シンシアの担当の者達が配置変えになっていた。

シンシアは魔法適正検査の前に何らかの破壊工作を受けていたので、

彼女付けの使用人は取り敢えず彼女に近づけない様にし、

夫人を担当する最も信頼出来る使用人達に兼任させたのだ。

ところで、件の侍従がその日にシンシア嬢の近くに居なかったのは偶然だった。

彼の実家に連絡する必要があり、

家令が主人の許可を得てそちらに行かせたのだ。

戻って来てシンシアに近づけなくなった事、

その日にエレノーラ・スタンリーの治療もどきがあった事、

2つを合わせると、

自分が組織から受けた監視業務に失敗した事を彼は悟った。

組織は依頼元が大きな組織である事を匂わせていたので、

公爵家に見つかっても組織に見つかっても未来がない事を知った侍従は、

即座に逐電した。

その事から公爵家はシンシア嬢にやはり監視が付いていた事を知り、

教会と距離を置く事を決めた。


 エレノーラはシンシア・ラッセルの回復を王太后に報告した。

「王太后様、シンシア・ラッセル嬢は一応回復された様なので、

 今後は公爵家のお抱え魔法師による指導を受ける様になります。
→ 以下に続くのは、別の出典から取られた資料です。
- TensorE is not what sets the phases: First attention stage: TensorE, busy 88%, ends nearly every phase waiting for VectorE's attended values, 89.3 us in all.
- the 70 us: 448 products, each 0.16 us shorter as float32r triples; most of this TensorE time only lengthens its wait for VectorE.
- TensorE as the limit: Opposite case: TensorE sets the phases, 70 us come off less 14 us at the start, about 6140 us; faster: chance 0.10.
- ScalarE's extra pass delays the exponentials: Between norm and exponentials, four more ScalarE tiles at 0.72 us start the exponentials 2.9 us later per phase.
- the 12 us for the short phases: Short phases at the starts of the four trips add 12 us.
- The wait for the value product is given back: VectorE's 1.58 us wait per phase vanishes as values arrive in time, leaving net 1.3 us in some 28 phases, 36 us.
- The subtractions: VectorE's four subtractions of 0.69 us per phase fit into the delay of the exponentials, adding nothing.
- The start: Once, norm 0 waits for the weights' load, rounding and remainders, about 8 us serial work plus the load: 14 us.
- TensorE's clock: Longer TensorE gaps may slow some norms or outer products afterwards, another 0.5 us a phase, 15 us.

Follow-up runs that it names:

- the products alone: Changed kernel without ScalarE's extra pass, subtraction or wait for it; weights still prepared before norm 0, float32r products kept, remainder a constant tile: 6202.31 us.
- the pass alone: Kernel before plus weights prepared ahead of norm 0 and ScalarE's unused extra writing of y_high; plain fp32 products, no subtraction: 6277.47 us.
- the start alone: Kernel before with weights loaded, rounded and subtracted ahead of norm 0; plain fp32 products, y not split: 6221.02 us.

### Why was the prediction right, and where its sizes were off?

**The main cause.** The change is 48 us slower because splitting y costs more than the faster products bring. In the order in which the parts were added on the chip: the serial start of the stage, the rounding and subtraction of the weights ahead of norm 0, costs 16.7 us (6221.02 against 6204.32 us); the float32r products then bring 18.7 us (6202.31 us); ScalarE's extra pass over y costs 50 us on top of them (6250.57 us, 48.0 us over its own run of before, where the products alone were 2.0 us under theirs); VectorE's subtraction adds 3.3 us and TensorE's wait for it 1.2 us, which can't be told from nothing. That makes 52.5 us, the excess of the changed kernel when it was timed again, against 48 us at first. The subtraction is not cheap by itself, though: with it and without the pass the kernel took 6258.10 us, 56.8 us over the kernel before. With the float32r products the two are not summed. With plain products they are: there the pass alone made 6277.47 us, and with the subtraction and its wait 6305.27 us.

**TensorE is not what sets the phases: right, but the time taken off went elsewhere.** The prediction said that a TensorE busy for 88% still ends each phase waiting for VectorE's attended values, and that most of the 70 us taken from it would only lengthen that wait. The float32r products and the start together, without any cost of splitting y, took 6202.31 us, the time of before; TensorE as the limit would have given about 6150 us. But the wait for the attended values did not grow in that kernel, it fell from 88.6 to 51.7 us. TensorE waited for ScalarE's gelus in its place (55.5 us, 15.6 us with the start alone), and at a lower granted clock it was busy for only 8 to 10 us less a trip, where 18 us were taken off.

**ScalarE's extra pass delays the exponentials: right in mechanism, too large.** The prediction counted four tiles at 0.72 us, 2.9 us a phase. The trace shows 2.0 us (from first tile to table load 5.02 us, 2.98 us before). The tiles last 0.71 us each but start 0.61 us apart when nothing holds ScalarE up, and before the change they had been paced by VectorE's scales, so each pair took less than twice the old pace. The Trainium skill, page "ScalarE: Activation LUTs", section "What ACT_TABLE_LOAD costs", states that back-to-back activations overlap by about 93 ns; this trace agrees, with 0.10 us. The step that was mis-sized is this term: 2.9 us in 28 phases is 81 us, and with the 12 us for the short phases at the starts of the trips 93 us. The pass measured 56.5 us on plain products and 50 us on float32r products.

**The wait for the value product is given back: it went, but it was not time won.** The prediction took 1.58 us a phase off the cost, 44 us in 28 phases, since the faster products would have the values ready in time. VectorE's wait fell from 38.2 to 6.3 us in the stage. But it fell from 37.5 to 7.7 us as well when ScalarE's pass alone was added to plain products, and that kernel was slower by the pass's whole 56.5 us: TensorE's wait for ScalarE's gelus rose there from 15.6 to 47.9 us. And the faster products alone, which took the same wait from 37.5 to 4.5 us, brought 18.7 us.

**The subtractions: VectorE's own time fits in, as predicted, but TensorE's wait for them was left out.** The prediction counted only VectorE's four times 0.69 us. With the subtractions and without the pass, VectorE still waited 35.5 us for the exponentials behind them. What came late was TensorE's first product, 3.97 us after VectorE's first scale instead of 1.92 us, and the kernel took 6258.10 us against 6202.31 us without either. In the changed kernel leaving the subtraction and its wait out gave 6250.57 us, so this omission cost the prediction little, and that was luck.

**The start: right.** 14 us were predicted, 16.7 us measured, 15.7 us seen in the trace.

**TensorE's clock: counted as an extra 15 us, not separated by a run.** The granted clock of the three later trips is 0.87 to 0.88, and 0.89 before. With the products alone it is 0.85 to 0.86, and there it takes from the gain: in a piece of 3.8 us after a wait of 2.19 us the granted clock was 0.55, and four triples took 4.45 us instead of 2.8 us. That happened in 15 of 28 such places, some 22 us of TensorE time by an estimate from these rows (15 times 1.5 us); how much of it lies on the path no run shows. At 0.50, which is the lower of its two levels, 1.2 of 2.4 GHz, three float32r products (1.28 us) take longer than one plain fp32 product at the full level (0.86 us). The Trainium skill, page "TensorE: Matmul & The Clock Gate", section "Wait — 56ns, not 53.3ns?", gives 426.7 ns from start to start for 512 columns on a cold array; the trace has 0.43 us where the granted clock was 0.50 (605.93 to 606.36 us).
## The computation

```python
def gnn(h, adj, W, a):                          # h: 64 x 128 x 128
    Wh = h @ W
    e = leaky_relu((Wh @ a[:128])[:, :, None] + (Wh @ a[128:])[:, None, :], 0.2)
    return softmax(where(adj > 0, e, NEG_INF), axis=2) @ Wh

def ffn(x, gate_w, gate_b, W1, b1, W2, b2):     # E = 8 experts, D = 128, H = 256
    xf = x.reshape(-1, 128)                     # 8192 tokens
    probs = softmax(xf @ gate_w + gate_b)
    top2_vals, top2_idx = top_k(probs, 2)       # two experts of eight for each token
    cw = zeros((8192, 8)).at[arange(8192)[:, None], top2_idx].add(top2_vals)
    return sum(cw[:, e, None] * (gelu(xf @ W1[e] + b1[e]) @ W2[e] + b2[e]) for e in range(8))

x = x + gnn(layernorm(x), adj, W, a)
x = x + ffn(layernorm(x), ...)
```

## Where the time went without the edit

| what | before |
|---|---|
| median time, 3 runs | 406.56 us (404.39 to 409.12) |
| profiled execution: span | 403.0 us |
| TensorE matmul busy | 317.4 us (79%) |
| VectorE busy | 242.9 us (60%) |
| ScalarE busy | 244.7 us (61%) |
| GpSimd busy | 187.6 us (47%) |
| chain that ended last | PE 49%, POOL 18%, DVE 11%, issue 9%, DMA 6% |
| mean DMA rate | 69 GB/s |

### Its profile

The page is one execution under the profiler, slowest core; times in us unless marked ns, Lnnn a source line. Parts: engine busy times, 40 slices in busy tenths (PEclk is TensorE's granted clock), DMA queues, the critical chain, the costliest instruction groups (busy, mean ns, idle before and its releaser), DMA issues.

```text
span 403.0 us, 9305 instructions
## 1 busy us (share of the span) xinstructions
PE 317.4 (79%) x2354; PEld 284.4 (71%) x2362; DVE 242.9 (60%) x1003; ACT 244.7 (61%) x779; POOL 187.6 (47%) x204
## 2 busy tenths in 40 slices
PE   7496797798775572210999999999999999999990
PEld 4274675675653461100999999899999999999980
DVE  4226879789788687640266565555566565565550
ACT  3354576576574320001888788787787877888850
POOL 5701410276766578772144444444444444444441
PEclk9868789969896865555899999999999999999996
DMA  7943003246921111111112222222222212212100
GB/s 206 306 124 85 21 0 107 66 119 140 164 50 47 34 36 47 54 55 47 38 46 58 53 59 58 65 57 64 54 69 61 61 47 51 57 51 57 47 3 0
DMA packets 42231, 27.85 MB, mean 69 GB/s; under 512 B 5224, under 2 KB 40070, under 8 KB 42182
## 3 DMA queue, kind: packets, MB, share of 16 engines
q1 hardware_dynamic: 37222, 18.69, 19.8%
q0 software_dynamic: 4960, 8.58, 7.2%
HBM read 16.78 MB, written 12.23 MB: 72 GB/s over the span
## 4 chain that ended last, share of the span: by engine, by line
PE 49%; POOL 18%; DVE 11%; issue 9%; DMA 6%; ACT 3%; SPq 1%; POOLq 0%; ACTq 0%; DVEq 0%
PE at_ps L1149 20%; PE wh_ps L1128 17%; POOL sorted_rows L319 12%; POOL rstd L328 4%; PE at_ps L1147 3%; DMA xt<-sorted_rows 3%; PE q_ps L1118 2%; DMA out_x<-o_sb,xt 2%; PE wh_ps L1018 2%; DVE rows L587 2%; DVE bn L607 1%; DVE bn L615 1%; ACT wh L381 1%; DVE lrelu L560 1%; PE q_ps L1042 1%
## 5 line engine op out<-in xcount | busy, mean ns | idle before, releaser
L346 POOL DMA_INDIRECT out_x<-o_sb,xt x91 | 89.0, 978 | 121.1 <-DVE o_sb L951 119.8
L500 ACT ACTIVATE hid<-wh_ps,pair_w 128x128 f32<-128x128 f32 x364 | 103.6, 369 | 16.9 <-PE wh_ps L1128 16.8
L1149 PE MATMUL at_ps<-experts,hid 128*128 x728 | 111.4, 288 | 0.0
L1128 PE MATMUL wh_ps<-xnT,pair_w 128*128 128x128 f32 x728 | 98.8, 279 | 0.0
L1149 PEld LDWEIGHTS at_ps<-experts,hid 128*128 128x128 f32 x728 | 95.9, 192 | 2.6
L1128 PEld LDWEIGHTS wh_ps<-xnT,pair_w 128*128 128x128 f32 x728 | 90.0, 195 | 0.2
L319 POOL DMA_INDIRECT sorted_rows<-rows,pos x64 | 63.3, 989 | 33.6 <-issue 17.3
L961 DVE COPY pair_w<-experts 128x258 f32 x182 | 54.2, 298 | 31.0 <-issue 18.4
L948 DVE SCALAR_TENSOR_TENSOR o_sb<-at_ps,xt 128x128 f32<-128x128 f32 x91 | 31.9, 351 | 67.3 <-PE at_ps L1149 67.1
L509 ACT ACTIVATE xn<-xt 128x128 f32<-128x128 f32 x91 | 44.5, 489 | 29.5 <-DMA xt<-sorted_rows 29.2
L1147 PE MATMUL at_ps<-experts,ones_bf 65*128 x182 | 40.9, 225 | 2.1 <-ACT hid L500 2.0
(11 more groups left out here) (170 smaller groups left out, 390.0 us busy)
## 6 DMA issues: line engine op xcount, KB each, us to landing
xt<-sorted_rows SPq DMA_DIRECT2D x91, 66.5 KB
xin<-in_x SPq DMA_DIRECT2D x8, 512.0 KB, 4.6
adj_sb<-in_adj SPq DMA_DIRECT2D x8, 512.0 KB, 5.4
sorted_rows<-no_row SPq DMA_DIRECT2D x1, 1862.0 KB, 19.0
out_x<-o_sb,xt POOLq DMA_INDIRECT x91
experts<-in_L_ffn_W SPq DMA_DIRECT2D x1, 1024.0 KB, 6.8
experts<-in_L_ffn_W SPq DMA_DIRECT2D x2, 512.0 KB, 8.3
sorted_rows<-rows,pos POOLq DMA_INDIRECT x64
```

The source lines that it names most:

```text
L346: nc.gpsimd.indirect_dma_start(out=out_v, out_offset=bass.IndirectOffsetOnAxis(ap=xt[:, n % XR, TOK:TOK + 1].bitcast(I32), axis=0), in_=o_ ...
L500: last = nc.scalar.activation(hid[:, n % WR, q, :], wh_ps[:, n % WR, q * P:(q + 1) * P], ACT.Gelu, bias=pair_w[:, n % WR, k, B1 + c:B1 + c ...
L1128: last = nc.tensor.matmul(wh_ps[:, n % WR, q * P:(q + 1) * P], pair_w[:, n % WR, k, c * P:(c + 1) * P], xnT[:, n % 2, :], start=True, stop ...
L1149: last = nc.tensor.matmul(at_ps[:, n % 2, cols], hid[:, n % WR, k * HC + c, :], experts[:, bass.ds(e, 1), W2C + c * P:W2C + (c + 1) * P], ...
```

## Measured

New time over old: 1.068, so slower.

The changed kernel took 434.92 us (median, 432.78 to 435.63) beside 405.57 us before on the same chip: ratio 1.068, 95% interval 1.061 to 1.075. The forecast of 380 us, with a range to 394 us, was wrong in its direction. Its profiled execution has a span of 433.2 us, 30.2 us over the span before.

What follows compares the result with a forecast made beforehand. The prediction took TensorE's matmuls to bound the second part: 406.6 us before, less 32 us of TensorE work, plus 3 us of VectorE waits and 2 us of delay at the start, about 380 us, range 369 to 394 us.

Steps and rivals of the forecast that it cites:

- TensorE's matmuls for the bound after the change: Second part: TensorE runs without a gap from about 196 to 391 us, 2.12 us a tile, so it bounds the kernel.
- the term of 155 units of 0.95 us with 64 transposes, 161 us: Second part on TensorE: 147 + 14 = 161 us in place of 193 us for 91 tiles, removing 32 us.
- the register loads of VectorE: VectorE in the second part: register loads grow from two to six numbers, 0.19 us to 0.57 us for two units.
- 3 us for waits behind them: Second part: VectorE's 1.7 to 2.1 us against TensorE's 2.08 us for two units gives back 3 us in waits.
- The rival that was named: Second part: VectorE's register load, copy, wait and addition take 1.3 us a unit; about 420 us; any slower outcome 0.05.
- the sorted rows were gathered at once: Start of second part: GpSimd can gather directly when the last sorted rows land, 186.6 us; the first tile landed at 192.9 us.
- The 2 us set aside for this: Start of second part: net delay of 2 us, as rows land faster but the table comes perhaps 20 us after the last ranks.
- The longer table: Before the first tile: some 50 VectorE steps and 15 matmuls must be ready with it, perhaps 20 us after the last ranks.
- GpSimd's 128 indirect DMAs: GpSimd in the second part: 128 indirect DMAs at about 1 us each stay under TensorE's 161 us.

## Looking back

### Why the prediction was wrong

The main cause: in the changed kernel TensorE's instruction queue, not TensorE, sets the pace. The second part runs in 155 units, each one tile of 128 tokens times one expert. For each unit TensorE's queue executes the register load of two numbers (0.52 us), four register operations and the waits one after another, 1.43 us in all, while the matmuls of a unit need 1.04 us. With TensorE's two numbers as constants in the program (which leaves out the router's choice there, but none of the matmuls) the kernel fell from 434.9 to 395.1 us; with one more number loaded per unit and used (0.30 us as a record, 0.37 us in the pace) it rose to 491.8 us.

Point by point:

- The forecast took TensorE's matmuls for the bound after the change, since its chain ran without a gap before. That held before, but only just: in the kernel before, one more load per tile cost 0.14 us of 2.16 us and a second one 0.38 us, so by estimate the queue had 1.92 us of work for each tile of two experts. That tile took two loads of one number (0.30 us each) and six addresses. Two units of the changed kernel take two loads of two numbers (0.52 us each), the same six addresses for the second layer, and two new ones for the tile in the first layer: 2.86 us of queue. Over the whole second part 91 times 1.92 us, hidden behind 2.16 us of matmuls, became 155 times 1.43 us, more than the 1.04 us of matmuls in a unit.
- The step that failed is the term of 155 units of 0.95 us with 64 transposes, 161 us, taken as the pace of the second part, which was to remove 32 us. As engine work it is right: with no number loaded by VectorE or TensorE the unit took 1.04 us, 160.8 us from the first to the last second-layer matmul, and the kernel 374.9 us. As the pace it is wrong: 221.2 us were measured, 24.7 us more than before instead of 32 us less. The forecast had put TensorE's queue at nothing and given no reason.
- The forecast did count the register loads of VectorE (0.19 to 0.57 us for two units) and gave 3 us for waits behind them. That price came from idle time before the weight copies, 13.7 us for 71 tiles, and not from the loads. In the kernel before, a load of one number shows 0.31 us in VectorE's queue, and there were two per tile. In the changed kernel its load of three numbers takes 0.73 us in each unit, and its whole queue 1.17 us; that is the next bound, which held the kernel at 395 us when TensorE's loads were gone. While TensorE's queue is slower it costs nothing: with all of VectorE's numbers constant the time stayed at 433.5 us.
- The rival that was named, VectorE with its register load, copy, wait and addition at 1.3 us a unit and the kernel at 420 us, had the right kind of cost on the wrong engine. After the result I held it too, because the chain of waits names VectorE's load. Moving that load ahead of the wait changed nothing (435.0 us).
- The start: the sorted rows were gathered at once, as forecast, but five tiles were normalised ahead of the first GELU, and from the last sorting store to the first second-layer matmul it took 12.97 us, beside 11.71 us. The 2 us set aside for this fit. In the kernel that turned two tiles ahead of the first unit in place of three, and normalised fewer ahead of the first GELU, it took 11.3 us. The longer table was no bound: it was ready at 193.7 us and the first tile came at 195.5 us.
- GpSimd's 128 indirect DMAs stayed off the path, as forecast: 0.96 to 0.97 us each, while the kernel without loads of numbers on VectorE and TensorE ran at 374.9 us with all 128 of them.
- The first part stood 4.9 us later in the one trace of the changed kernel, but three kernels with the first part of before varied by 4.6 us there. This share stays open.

」

「シンシア嬢は魔法が使えないという話だった筈ですが、

 実はなんらかの障害があった、という事ですか?」

「はい、水魔法師は生物の魔力を感じる感受性に優れている者も多く、

 私も多少は感じる事ができます。

 私が見たところ、彼女の魔力は学院入学が可能な程にはある様に見えました。

 あとは水魔法師の治癒魔法が本人の魔力に反発され浸透しない事を利用して、

 首までは治癒魔法が浸透せず、

 腕には浸透する事を確認し、肩に問題があるらしい事を見つけました。

 6回程、色々治癒魔法や薬草の塗り込み、彼女に魔法を詠唱してもらう等

 行ってみたところ、先日魔法が手まで通っている事が分かりました。」

「原因と対策は何だったのです?」

「原因は私には見つける事ができませんでした。

 水魔法の治癒魔法では効果がなかった為、色々やってみたので、

 何が対策となったかも分かりません。」

王太后の瞳がじっとエレノーラを見つめるのに対し、

エレノーラもじっと見つめ返した。

「原因と対策は本当に分からないのですか?」

「はい、私には分かりませんでした。

 但し、私より治癒力の高い治療師なら分かったかもしれません。」

まだ王太后はエレノーラを見つめていた。

エレノーラもじっと見つめ返し続けた。

「分かりました。良い結果が出て良かったですね。

 お疲れ様でした。」

「ありがとうございます。」

王太后なら、頑なに原因不明を言い続ける私の警告が分かるだろう。

実際、王太后はその日の晩に王に報告した。

誰なら分かった筈、という点もそのまま伝えた。


 アンジェラ達にも同様の報告をした。

アンジェラとグレースは警告の意図をすぐ悟ったが、

エリカは

「原因が分からないってどういう事!

 分かってて治療を始めたんじゃないの!?」

と激しく食って掛かったので、

見かねたアンジェラ達が控室で人払いをした後、

説明をしてくれた。圧力をかけたとも言う。

名指しで批判する事が出来ない相手の事は

仄めかすしか出来ない事を貴族なら分かって欲しい。


 その夜、エレノーラは魘された。

エレノーラと同じ顔をした女が乗馬用の鞭でエレノーラを

何度も叩く夢を見たのだ。

痛くはなかった。

夢だから。

それでも鞭で叩かれる恐怖に

やめて、と悲鳴を上げたかったけれど、声が出なかった。

夢だから。

両手で顔を覆って耐え続けるしか出来なかった。

ふと、女が叩くのを止める。

指の隙間から女を見ると、

三日月の様に歪めた口がぶつぶつと声を出した

様な気がした。

多分、こう言ったのだ。


に が さ な い

本文と関係ありませんが…

2/15は西行忌です。

花の下で春に死にたいと歌ったお坊さん。

真似できません。

私なら今際の言葉は

「喜劇は終わった」

になるでしょうから。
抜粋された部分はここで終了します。